═════ Records for the task ═════

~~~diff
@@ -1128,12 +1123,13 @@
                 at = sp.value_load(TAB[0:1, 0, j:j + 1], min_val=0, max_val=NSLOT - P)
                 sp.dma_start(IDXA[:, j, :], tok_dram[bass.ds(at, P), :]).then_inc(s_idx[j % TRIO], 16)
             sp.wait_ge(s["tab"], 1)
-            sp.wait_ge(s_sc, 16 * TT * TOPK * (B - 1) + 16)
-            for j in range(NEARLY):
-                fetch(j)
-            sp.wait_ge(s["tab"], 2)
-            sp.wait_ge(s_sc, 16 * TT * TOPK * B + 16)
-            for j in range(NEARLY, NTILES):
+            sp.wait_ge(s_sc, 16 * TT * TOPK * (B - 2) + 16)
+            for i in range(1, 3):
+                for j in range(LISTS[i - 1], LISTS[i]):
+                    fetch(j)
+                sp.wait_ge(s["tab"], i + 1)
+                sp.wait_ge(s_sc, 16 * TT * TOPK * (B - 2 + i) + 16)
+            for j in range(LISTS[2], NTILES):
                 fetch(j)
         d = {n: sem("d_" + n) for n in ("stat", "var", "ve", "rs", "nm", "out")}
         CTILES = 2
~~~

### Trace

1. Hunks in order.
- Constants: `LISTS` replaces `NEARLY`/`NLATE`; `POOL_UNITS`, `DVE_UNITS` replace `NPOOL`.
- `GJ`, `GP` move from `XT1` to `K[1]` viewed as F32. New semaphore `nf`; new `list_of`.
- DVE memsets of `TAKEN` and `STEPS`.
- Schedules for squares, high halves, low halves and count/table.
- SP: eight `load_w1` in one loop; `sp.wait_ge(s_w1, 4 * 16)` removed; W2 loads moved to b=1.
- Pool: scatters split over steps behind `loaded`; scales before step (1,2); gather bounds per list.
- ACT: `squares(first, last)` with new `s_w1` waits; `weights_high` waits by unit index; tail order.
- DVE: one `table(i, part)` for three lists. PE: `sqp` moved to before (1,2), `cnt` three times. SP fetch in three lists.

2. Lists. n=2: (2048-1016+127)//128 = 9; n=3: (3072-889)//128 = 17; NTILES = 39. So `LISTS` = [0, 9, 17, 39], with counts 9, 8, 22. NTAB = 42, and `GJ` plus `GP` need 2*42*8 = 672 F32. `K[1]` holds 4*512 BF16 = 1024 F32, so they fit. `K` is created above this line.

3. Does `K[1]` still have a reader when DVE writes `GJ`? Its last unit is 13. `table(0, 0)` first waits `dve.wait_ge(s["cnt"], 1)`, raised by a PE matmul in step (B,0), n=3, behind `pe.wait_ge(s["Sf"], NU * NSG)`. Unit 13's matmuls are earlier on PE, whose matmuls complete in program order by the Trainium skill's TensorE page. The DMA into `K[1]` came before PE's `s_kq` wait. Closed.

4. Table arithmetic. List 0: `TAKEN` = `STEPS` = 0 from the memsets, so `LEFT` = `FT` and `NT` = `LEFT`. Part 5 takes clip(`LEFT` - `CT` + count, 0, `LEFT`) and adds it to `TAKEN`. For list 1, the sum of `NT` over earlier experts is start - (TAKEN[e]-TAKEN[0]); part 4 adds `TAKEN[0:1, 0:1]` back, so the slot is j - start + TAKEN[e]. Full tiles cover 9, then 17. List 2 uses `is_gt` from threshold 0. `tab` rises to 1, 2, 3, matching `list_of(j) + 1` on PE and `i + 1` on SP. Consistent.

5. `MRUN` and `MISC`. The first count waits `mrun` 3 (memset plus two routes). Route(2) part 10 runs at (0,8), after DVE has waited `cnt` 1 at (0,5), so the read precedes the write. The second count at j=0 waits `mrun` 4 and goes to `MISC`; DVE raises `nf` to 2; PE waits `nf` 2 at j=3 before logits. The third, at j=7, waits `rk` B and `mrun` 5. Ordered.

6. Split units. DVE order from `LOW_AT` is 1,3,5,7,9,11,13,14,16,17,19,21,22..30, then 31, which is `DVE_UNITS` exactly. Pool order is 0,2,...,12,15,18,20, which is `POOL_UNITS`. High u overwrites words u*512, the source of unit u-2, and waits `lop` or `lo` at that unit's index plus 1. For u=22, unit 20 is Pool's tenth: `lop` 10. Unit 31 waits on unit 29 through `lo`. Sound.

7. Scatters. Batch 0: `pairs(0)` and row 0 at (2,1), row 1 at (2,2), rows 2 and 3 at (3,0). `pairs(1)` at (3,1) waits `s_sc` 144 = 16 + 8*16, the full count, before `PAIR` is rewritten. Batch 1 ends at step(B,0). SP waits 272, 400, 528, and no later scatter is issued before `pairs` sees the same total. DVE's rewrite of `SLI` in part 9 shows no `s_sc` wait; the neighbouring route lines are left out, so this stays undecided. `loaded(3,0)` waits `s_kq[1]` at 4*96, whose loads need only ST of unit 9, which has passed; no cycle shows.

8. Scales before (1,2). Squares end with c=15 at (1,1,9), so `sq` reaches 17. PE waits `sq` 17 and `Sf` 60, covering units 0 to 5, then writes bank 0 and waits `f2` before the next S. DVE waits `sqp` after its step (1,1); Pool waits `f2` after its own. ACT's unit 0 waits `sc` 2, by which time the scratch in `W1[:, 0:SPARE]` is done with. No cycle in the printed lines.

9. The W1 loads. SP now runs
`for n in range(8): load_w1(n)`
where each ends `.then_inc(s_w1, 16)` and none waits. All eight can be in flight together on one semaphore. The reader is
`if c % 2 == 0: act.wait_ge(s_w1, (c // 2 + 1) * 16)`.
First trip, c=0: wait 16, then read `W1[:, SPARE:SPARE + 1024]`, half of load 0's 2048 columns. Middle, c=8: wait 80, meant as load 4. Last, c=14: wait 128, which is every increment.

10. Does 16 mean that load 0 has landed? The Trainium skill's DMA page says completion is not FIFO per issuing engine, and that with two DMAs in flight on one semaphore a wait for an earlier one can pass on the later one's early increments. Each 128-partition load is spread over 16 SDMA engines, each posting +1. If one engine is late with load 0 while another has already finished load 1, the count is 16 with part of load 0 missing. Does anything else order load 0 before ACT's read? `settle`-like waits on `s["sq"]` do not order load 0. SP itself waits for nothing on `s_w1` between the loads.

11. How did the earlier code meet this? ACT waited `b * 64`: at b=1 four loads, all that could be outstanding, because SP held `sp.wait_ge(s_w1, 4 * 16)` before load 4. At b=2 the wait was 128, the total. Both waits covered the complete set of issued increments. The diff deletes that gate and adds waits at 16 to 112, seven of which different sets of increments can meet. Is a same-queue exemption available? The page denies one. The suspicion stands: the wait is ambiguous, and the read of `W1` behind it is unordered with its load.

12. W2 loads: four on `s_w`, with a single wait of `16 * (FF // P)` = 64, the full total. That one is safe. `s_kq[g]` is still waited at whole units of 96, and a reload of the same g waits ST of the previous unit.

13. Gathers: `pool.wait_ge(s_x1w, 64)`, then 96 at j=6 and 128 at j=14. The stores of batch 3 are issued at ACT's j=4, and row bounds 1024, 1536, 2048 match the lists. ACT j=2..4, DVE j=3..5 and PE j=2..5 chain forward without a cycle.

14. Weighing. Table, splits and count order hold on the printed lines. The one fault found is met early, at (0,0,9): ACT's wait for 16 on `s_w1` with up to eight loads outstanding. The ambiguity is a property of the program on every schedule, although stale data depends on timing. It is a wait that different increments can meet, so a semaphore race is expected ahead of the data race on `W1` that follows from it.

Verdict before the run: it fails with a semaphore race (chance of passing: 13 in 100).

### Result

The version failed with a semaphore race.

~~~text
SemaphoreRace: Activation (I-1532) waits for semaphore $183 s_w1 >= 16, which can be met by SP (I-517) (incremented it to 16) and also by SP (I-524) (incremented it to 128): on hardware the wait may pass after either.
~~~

═════

What lines of the data contain the string "TAKEN"? List them.

## [Solution to this task]
- DVE memsets of `TAKEN` and `STEPS`.
4. Table arithmetic. List 0: `TAKEN` = `STEPS` = 0 from the memsets, so `LEFT` = `FT` and `NT` = `LEFT`. Part 5 takes clip(`LEFT` - `CT` + count, 0, `LEFT`) and adds it to `TAKEN`. For list 1, the sum of `NT` over earlier experts is start - (TAKEN[e]-TAKEN[0]); part 4 adds `TAKEN[0:1, 0:1]` back, so the slot is j - start + TAKEN[e]. Full tiles cover 9, then 17. List 2 uses `is_gt` from threshold 0. `tab` rises to 1, 2, 3, matching `list_of(j) + 1` on PE and `i + 1` on SP. Consistent.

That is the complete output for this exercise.